История свободы. Россия - Исайя Берлин
Шрифт:
Интервал:
Закладка:
В том, что он много читал и испытывал влияние прочитанных книг, сомневаться не приходится. Общеизвестно, что он многим обязан Руссо, и, возможно, заимствовал у него, как и у Дидро и у французского Просвещения в целом, свой аналитический, антиисторический подход к социальным проблемам, в особенности – склонность трактовать их, соотнося с вневременными логическими, нравственными и метафизическими категориями, а не пытаться дойти до их сути, как настойчиво советовала немецкая историческая школа, через категории становления и реакцию на изменяющиеся исторические условия. Он оставался последовательным поклонником Руссо, и уже в поздние годы по-прежнему рекомендовал «Эмиля» как лучшую книгу о педагогике[306]. Автор ее, должно быть, если и не зародил, то усилил в нем растущую тягу к идеализации почвы и работающего на ней человека, простого крестьянина, который для Толстого стал вместилищем едва ли не такого же богатого набора «естественных добродетелей», как для Руссо – его благородный дикарь. Вероятно, способствовал Руссо и тому, что в Толстом, в его собственной личности, становился все прочнее прямой и грубый крестьянский элемент; отсюда его пуританская строгость и склонность к морализаторству, его подозрительность и антипатия к богатым, власть имущим и просто счастливым, свойственное ему порой искреннее варварство, периодические вспышки слепой, очень русской ярости по поводу западной изощренности и изысканности и то восхваление простых вкусов, «здоровой» нравственной жизни, та воинственная антилиберальная дикость, которые можно считать особым вкладом Руссо в копилку якобинских идей. Не исключено также, что Руссо передал ему отношение к семье как к одной из самых главных ценностей и помог сформировать доктрину о первенстве сердца над разумом, нравственных достоинств – над достоинствами интеллектуальными и эстетическими. Все это отмечали и раньше, с этим трудно не согласиться, но вряд ли здесь можно найти истоки взглядов Толстого на историю, о которой глубоко антиисторичный Руссо не написал ничего внятного. И в самом деле, как только тот пытается возвести право отдельных людей властвовать над остальными к передаче власти в соответствии с общественным договором, Толстой тут же с немалым презрением доказывает полную несостоятельность этих взглядов.
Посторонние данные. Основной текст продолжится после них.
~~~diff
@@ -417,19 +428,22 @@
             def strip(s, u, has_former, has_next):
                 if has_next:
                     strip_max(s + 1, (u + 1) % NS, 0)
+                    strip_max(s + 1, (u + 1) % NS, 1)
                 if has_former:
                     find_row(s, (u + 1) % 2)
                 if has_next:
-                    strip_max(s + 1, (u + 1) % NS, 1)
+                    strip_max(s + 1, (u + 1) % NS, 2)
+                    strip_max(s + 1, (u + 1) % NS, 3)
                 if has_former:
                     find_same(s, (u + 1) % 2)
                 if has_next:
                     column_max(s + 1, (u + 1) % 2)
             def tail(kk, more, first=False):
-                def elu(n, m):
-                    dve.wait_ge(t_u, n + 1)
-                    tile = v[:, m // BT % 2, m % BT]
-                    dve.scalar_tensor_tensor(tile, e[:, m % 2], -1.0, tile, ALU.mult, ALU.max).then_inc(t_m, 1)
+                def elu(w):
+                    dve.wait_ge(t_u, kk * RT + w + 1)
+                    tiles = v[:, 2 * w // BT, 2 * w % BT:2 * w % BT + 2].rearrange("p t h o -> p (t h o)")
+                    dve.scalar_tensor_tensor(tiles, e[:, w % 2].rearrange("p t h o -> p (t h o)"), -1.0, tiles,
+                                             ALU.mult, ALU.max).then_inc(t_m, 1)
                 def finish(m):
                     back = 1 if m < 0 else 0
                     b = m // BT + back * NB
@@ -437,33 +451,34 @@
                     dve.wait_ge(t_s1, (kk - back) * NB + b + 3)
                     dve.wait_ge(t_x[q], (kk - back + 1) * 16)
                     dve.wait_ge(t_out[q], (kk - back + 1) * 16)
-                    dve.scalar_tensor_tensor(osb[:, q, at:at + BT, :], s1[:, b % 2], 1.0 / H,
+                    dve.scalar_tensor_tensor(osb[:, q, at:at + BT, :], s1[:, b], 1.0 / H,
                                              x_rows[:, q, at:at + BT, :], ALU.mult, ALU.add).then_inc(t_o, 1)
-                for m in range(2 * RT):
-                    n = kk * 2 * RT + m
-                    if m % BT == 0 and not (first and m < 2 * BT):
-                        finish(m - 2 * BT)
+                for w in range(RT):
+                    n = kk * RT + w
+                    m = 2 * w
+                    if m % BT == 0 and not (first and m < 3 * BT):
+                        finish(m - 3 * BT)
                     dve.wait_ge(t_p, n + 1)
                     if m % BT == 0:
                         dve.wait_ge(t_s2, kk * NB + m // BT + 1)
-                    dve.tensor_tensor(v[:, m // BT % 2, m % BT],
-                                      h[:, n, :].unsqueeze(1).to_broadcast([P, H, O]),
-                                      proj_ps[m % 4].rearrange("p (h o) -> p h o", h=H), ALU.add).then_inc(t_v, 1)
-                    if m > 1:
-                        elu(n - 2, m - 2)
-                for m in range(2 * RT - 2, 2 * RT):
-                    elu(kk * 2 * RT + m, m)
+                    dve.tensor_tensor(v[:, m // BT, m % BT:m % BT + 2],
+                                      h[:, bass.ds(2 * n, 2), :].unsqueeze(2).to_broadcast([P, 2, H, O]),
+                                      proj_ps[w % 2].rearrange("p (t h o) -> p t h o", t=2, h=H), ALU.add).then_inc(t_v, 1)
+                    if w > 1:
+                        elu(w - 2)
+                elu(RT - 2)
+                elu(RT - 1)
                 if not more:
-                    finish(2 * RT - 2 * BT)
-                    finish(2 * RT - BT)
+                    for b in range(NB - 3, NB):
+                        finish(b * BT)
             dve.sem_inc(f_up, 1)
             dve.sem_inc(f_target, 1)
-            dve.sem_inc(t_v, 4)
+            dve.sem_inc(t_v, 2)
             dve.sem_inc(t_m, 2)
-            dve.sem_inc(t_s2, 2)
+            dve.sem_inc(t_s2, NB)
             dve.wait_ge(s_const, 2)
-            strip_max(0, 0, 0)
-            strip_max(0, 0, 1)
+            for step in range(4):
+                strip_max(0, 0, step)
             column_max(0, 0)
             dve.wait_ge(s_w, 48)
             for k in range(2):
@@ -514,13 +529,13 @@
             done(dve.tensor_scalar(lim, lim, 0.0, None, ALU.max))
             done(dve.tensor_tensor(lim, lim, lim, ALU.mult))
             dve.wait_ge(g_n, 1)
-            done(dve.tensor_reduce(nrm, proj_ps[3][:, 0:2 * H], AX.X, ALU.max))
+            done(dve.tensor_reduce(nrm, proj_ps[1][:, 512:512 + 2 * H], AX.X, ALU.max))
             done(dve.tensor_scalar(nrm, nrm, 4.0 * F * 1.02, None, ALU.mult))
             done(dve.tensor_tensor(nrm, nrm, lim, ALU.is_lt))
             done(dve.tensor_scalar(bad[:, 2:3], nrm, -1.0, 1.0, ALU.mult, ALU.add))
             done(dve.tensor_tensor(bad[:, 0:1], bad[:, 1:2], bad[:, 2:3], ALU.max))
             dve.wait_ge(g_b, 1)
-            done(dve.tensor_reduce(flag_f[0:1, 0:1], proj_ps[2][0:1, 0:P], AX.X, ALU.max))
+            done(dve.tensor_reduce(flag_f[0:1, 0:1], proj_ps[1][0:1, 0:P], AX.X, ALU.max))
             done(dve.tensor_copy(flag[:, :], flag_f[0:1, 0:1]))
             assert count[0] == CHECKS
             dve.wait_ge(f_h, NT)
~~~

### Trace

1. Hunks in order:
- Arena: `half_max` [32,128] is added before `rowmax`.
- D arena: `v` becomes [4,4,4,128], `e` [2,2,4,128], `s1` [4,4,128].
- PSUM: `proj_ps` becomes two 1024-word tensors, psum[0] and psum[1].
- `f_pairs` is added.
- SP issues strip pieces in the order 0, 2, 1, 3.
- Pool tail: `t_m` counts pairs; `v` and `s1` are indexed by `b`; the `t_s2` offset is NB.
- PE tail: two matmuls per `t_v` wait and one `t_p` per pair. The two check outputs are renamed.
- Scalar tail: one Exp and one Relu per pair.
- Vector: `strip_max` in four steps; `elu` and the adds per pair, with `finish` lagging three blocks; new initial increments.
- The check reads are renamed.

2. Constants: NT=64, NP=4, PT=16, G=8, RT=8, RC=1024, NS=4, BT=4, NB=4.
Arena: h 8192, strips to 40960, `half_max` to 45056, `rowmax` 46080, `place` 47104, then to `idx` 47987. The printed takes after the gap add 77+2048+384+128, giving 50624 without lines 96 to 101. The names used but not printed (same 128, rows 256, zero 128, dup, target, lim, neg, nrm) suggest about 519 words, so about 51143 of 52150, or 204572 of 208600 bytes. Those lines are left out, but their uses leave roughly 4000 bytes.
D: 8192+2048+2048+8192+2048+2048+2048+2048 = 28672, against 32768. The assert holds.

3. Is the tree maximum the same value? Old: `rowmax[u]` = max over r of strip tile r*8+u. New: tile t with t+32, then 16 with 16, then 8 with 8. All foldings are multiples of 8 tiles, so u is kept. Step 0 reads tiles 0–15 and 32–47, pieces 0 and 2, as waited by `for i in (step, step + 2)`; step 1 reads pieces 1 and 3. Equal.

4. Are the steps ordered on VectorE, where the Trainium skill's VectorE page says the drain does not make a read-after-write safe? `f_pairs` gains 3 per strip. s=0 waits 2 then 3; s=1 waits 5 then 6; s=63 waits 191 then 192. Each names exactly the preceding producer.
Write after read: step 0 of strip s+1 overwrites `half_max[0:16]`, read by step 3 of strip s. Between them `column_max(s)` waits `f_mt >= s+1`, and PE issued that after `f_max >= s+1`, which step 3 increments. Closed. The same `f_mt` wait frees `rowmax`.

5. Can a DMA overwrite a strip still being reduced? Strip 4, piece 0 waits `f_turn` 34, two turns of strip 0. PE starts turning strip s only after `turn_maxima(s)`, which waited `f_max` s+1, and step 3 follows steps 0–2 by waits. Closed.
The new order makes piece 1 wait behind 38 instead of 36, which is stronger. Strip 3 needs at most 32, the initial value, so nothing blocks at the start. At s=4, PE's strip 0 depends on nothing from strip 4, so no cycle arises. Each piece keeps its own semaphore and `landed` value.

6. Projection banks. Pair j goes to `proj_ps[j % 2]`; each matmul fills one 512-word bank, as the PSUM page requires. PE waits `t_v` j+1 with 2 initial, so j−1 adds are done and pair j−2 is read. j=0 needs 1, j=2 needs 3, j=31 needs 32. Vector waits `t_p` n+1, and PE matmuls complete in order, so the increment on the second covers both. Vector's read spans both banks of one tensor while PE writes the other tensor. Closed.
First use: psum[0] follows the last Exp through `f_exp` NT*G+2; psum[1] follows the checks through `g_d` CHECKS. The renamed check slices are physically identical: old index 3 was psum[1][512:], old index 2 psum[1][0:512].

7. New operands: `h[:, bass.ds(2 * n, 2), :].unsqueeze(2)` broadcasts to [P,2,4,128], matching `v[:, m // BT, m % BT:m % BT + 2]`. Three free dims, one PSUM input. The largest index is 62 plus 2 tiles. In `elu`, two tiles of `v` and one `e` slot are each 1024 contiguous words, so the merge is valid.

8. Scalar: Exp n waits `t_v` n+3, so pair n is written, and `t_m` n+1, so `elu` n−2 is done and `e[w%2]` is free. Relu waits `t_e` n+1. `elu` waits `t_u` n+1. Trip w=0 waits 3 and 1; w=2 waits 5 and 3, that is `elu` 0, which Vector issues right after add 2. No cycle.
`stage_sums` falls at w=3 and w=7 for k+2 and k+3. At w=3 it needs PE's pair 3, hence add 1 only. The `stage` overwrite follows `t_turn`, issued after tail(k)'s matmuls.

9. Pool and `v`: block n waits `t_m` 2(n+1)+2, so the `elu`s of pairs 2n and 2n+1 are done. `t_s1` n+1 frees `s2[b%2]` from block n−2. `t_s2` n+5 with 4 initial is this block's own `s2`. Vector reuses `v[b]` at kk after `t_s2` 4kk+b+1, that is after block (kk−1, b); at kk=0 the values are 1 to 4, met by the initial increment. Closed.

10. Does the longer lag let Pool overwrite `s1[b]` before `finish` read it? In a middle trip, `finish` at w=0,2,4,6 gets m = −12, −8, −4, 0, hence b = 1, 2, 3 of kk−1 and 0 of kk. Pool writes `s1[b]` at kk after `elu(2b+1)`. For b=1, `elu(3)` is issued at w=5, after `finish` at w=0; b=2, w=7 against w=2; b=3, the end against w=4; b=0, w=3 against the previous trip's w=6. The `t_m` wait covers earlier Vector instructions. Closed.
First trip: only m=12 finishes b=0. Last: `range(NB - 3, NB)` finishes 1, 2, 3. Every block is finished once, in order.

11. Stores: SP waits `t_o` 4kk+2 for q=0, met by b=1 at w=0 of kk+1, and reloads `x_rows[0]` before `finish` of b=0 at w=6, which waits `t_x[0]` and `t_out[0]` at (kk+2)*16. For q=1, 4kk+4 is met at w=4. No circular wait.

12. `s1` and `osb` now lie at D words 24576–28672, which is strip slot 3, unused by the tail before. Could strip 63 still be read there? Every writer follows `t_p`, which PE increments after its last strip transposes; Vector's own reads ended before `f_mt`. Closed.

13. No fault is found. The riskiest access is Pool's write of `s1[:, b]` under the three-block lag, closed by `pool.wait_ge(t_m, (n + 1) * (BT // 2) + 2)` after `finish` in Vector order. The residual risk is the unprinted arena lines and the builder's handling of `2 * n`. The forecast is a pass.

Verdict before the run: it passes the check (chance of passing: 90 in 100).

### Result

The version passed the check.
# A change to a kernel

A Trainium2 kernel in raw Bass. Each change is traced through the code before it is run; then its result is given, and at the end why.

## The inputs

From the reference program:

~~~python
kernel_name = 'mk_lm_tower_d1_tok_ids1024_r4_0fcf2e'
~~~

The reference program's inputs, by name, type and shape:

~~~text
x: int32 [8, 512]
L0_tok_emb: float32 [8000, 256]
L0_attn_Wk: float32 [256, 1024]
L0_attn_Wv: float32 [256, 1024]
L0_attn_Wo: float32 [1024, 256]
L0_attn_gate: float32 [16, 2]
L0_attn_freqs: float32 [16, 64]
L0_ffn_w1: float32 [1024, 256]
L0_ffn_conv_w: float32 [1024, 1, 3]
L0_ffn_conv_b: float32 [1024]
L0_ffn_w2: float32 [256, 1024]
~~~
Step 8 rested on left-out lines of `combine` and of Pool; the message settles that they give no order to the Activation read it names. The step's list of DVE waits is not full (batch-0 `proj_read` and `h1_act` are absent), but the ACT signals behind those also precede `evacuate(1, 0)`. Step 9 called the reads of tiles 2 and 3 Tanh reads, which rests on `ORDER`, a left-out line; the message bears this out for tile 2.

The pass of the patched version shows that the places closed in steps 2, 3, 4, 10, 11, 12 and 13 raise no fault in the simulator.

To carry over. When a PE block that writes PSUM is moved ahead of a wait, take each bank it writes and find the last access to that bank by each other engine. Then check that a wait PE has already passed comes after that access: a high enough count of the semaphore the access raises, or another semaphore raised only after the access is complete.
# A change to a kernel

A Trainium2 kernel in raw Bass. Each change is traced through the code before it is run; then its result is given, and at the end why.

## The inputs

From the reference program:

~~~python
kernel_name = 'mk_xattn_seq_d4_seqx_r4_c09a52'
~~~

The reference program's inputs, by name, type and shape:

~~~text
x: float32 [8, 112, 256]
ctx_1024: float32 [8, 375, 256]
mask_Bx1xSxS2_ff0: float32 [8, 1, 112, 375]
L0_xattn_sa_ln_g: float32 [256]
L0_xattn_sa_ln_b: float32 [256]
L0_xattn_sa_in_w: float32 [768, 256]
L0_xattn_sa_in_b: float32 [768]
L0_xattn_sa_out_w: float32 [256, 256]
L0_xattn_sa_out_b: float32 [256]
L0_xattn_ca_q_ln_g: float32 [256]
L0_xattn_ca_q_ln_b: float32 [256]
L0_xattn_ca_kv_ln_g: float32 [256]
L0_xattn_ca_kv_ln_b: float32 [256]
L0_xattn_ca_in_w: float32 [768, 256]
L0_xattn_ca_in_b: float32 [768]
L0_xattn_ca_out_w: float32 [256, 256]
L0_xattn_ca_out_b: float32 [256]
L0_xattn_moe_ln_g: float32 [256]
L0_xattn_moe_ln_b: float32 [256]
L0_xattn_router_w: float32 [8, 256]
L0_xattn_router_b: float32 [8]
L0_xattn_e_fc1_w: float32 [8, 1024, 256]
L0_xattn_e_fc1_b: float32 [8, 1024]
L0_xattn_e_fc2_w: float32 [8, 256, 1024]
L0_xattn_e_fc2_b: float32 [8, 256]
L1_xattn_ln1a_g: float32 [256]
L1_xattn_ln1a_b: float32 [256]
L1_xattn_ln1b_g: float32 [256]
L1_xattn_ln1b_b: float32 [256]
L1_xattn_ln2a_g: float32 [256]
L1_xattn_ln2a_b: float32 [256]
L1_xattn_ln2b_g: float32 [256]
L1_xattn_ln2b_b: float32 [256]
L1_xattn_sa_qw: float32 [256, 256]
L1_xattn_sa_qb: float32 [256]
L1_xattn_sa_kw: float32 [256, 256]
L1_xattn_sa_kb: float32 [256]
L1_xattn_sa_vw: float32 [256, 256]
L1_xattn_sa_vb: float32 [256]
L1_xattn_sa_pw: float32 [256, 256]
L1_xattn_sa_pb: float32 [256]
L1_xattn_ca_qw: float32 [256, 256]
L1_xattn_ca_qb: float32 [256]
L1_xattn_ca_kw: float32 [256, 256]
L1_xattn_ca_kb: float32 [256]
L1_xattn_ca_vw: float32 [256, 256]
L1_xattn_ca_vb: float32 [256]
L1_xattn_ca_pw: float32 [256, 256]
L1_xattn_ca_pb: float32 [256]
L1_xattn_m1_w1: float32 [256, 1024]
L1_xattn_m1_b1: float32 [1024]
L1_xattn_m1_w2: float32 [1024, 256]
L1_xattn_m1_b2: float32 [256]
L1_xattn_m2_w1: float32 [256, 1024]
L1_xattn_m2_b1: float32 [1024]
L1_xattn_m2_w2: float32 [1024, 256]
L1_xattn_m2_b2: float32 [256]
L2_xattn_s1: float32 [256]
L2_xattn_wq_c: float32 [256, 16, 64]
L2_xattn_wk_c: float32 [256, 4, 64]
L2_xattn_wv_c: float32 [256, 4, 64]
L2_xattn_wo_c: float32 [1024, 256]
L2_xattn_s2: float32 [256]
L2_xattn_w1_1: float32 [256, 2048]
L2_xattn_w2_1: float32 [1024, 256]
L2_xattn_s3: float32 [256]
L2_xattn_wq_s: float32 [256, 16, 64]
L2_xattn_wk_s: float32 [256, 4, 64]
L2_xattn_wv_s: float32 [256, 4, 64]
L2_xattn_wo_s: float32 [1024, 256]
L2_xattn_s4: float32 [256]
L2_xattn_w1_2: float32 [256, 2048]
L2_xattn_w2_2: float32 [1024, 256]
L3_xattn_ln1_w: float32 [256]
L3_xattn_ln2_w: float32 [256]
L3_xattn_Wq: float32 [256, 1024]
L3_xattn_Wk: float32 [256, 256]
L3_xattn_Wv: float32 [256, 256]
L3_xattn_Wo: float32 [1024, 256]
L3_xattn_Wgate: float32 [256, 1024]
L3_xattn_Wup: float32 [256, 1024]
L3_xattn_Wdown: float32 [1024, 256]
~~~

Чуть ближе к истине подведет нас предположение о возможном влиянии на Толстого его романтически и консервативно ориентированных современников-славянофилов. С некоторыми из них он был довольно близок, в особенности с Погодиным и Самариным, в середине 60-х годов, когда писал «Войну и мир», и, естественно, вполне соглашался с их неприятием модных в то время исторических теорий, будь то метафизический позитивизм Конта и его последователей или более материалистические взгляды Чернышевского и Писарева, а также Бокля, Милля и Герберта Спенсера, той общей британской эмпирически ориентированной традиции, приправленной французским и немецким научным материализмом, к которой все эти очень разные люди в той или иной степени принадлежали. Славянофилы (в особенности Тютчев, чья поэзия так восхищала Толстого) могли повлиять на него, дискредитируя основанные на естественно-научных теориях исторические доктрины, которые, с точки зрения Толстого в не меньшей степени, чем с точки зрения Достоевского, не смогли дать верного представления о действительных поступках и страданиях человека. Они не годились хотя бы потому, что не учитывали «внутреннего опыта», считали человека явлением природы, равным всем прочим явлениям материального мира, игралищем безличных природных сил, ловя на слове французских энциклопедистов, славянофилы пытались изучать социальное поведение так же, как изучают пчелиный улей или муравейник, а затем сетовали на то, что сформулированные ими законы не в состоянии объяснить поведения живых людей. Кроме того, эти романтические поклонники старины помогли, должно быть, укрепить его природный антиинтеллектуализм и антилиберализм, как и глубоко скептическое и пессимистическое мнение, что в человеческих действиях главенствуют нерациональные мотивы, которые и властвуют над людьми и заставляют их обманываться на собственный счет. Короче говоря, славянофилы способствовали развитию в нем того врожденного консерватизма, благодаря которому Толстой весьма рано попал под подозрение у радикальной русской интеллигенции 1850-х и 1860-х и который привел ее к несколько неловким, но неотвязным мыслям о том, что, несмотря на отчаянно смелую критику существующей политической системы, на явную неортодоксальность и даже разрушительный нигилизм, он все-таки прежде всего граф, офицер, реакционер, чужак, мракобес и уж, во всяком случае, не révolté[307].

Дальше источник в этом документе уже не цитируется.